Ben Brantley of The New York Times said the play's weighty subjects "blur into a single jet stream of semisnappy dialogue before changing course a few times and evaporating." He added, "Let me assure you that Ms. Holmes, who was a tad unsteady in her Broadway debut four years ago in Arthur Miller's 'All My Sons,' appears much more at ease playing a worn-down country mouse to the hyped-up city mouse of Mr. Butz."

"[Holmes] brings a lovely naturalness to her first starring Broadway role, along with frazzled warmth and judicious glimmers of a more brittle edge," said David Rooney of The Hollywood Reporter.

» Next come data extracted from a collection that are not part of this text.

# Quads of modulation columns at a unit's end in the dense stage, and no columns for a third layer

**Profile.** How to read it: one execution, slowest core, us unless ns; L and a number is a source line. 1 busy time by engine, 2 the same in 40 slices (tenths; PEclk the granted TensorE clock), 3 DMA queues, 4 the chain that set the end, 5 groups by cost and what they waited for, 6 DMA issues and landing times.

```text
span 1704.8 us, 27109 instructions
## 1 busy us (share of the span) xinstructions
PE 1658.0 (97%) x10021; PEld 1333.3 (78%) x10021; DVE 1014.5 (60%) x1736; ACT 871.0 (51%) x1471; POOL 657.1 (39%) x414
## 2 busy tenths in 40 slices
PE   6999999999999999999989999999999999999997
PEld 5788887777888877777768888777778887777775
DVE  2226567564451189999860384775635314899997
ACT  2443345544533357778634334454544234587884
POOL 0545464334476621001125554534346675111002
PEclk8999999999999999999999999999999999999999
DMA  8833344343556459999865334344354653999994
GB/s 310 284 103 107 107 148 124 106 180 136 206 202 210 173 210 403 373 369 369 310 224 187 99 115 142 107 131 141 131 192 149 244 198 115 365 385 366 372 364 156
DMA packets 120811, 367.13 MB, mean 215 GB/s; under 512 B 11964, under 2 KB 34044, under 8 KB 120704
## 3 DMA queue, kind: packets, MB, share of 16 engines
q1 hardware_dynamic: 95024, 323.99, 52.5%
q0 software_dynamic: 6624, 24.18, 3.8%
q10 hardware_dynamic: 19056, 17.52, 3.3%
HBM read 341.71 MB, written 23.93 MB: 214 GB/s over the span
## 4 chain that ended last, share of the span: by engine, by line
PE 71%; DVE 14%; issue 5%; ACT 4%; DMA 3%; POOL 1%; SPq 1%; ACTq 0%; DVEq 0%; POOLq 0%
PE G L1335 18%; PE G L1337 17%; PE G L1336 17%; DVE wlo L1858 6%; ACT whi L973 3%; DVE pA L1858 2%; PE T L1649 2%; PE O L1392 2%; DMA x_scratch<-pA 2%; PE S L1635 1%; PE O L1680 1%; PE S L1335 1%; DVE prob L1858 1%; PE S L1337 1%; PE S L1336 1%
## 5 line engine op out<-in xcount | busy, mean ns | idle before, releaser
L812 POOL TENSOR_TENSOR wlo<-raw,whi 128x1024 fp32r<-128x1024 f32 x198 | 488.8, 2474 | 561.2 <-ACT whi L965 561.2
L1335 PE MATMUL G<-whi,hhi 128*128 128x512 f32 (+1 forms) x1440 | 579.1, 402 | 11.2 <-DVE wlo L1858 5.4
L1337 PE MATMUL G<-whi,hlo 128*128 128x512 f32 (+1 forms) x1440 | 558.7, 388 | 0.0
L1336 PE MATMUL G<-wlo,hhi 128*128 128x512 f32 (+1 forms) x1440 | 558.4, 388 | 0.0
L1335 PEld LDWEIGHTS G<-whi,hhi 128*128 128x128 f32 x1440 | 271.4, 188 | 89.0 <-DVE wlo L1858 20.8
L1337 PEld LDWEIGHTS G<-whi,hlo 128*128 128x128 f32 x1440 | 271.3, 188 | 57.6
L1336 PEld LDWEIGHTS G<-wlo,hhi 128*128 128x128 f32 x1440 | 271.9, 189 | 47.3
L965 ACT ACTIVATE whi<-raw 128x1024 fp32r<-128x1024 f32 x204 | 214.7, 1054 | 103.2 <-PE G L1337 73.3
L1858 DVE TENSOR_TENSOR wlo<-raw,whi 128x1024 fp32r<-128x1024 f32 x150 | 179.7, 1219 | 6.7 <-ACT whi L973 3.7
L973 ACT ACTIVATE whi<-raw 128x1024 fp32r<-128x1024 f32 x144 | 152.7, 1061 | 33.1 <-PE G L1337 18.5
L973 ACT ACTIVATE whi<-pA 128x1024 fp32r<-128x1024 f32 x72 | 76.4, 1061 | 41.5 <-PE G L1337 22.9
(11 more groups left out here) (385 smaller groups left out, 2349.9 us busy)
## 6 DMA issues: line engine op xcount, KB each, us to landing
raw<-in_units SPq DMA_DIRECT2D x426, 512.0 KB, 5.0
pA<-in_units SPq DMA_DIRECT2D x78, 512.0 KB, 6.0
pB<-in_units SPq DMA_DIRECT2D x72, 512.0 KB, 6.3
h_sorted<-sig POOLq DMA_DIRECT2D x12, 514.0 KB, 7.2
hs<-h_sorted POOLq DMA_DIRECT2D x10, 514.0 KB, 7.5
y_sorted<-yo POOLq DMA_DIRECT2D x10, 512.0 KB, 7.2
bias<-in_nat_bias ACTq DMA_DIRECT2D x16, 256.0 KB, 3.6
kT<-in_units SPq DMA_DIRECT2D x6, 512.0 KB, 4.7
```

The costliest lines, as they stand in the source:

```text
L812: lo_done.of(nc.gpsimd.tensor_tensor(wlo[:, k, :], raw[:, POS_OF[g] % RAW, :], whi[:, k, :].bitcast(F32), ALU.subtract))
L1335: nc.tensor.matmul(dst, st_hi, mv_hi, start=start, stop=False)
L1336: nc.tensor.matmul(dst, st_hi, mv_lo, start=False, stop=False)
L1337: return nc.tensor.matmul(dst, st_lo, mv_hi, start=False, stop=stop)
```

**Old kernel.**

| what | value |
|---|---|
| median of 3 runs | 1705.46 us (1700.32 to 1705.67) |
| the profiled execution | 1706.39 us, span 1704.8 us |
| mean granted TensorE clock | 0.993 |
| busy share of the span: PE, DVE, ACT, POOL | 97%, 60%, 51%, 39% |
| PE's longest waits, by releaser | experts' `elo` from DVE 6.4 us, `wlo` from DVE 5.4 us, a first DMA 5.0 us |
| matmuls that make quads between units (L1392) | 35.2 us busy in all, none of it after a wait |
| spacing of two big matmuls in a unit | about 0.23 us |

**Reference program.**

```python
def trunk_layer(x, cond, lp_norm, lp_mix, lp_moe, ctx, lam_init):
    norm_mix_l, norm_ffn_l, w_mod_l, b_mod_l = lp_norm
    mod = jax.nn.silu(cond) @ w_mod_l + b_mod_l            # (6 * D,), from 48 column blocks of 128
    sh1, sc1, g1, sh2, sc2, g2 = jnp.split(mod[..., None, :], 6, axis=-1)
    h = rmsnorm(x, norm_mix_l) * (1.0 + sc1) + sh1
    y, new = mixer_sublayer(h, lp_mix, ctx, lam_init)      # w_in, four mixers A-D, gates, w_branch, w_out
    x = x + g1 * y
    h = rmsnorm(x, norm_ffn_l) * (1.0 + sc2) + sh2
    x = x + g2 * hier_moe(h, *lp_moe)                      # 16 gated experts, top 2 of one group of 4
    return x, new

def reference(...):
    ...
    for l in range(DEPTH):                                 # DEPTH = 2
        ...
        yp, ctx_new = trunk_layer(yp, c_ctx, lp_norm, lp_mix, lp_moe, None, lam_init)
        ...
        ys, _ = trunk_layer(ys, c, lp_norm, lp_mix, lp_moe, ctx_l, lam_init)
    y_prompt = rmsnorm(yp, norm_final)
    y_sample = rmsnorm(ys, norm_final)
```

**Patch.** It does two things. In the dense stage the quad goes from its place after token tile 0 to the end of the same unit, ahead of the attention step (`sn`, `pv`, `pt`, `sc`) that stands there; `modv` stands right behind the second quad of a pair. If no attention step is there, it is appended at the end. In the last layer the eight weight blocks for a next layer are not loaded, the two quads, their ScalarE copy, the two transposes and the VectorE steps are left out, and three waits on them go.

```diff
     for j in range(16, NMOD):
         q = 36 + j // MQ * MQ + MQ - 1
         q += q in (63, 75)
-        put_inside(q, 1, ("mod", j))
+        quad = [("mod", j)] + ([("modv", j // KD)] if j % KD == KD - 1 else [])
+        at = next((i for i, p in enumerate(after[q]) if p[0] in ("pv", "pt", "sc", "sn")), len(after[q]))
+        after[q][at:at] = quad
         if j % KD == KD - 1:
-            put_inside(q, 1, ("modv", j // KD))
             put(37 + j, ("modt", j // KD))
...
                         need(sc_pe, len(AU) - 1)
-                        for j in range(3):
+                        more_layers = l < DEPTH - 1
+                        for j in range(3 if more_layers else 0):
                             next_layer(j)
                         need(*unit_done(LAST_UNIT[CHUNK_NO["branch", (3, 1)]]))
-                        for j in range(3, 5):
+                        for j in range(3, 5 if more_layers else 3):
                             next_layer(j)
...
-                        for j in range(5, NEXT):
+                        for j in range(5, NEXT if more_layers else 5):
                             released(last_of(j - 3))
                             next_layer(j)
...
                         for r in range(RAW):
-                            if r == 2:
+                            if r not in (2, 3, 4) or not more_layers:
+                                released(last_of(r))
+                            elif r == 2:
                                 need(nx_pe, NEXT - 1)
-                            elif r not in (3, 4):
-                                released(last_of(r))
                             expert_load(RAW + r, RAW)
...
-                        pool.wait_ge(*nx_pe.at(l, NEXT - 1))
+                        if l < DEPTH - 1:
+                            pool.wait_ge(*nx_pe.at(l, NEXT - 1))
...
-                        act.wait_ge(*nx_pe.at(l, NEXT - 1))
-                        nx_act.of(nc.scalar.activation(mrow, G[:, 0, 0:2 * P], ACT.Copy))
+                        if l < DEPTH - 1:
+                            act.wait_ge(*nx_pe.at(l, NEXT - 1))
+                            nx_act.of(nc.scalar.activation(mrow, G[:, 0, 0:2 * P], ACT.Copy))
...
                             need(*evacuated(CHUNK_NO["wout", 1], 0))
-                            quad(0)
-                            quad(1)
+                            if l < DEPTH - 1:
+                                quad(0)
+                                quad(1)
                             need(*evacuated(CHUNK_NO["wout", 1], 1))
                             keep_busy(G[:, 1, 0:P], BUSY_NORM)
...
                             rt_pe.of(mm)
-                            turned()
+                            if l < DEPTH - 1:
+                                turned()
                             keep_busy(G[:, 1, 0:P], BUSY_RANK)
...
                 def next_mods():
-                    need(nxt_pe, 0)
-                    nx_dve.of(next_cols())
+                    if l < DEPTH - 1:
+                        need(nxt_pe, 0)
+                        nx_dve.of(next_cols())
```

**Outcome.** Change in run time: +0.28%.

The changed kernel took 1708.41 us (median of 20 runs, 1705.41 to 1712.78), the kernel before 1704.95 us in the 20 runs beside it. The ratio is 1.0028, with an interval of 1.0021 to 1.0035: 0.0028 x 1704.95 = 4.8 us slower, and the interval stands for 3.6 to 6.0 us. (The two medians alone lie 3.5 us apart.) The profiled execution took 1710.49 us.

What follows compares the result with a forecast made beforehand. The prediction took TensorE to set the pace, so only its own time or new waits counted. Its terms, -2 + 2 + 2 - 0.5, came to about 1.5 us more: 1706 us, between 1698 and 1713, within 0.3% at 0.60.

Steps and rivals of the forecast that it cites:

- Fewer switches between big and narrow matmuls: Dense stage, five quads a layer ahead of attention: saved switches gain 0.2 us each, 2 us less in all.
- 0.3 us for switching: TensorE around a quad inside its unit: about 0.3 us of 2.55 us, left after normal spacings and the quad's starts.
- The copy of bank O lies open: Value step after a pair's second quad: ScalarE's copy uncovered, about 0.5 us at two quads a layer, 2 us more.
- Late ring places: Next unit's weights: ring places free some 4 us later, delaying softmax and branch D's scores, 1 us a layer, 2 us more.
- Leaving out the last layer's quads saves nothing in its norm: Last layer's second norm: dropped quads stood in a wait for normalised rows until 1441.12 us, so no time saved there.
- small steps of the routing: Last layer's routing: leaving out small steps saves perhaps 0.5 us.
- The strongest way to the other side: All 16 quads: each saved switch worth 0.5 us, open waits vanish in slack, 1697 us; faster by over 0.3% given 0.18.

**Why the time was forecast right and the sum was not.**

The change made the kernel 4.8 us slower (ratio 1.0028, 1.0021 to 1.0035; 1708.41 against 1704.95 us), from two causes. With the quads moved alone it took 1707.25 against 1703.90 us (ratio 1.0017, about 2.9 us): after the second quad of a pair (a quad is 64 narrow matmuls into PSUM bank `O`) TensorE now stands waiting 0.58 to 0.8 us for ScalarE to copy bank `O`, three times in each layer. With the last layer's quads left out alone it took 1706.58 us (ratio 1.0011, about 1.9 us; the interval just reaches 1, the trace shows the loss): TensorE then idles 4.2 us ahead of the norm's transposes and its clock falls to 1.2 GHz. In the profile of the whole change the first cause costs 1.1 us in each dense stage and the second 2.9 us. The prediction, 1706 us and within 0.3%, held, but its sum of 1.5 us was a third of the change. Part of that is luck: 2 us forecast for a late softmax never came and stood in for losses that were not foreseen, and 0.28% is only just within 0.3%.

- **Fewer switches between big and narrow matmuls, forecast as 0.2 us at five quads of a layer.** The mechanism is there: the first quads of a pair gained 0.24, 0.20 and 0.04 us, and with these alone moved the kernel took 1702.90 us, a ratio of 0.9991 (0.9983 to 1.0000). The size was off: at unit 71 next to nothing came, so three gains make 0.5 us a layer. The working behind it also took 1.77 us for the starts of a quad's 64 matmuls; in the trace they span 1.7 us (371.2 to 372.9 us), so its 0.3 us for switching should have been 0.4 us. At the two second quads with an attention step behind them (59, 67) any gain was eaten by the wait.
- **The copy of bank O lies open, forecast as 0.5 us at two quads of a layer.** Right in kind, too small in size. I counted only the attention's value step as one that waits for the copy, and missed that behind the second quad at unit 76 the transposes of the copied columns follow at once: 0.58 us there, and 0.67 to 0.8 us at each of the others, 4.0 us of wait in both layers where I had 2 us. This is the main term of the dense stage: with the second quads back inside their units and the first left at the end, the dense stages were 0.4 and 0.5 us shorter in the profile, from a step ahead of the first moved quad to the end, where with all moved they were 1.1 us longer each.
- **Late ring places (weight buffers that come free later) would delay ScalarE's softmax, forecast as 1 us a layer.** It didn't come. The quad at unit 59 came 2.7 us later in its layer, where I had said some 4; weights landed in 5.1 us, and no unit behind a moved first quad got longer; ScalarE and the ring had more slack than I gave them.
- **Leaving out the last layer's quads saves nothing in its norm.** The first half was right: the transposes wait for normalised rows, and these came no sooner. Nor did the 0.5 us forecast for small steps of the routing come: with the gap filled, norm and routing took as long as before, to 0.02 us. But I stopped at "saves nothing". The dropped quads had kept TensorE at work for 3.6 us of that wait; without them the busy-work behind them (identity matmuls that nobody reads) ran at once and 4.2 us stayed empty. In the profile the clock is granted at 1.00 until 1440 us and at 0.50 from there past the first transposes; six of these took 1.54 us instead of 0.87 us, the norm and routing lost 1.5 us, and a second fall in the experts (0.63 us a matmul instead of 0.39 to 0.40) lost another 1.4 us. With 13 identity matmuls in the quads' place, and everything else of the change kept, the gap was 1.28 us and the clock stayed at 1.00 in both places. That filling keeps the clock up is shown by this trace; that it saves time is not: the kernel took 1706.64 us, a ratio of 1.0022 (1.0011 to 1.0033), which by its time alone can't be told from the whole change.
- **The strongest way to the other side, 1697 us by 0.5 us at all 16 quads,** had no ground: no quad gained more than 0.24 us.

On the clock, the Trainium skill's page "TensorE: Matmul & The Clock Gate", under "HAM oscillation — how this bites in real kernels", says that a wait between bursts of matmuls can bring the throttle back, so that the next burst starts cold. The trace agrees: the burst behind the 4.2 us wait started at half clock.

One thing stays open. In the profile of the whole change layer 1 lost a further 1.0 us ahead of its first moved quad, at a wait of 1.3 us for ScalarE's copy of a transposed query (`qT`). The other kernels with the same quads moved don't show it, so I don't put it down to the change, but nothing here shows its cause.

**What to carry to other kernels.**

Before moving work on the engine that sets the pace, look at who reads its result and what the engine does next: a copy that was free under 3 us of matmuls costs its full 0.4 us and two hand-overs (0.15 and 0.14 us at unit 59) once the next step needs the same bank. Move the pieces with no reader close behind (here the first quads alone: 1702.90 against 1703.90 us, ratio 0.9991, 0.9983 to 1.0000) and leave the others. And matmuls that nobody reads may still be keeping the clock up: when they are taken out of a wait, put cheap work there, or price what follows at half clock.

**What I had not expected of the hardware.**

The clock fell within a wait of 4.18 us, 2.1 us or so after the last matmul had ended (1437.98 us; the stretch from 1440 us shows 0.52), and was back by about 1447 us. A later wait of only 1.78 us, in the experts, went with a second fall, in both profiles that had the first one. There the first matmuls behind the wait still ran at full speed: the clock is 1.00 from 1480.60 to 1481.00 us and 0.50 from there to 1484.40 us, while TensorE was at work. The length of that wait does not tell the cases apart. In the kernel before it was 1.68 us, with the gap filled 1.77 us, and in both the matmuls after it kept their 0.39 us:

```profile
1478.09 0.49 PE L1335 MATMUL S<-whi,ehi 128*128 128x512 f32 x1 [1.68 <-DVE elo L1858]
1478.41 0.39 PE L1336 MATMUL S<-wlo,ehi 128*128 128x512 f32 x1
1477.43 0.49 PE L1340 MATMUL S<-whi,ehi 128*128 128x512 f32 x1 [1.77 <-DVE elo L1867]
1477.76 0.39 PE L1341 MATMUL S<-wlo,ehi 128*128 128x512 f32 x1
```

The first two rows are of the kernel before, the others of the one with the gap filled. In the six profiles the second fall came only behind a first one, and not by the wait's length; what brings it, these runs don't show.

He said the play had "lively dialogue, well-drawn characters and a smattering of smart observations about contemporary life" but "never acquires thematic coherence."

"Nothing ever gets cooking in 'Dead Accounts,' because Rebeck is far more interested in executing a simple, schematic plan for gentle amusement than in plumbing the depths she hints at," New York Magazine's Scott Brown said, adding, "Holmes is insanely miscast but sunnily game in the role of a ground-down never-was with body image issues and a crater where her confidence should be."

Mark Kennedy of the Associated Press wrote, "In 'Dead Accounts,' Holmes plays an 'old but pretty' woman who 'seems like a loser' and lives at home with her parents. She only flashes her beauty once, freeing her hair and looking seductive -- enough to remind you what a head-turner she can be. It's a brave move for the 33-year-old, who deserves credit for trying hard. But she mostly tries hard to keep up with stage veterans Norbert Leo Butz and Jayne Houdyshell in Rebeck's oddly thin new play."

Joe Dziemianowicz of the New York Daily News said, "Unfortunately, Holmes' efforts add up to zilch. The stillborn comedy she's in is so stupefyingly unfocused that it plays like a draft, not a finished work."

Terry Teachout of the Wall Street Journal said Holmes was a "pleasant surprise" and is "unafraid to be unglamorous." Of the play, he added, "For all its manifest flaws, Ms. Rebeck's new play is seldom predictable and never boring, and her cast, led by Norbert Leo Butz, glitters like sapphires on black velvet. If it's perfection you want, go elsewhere, but you'll miss out on an exceedingly interesting night at the theater."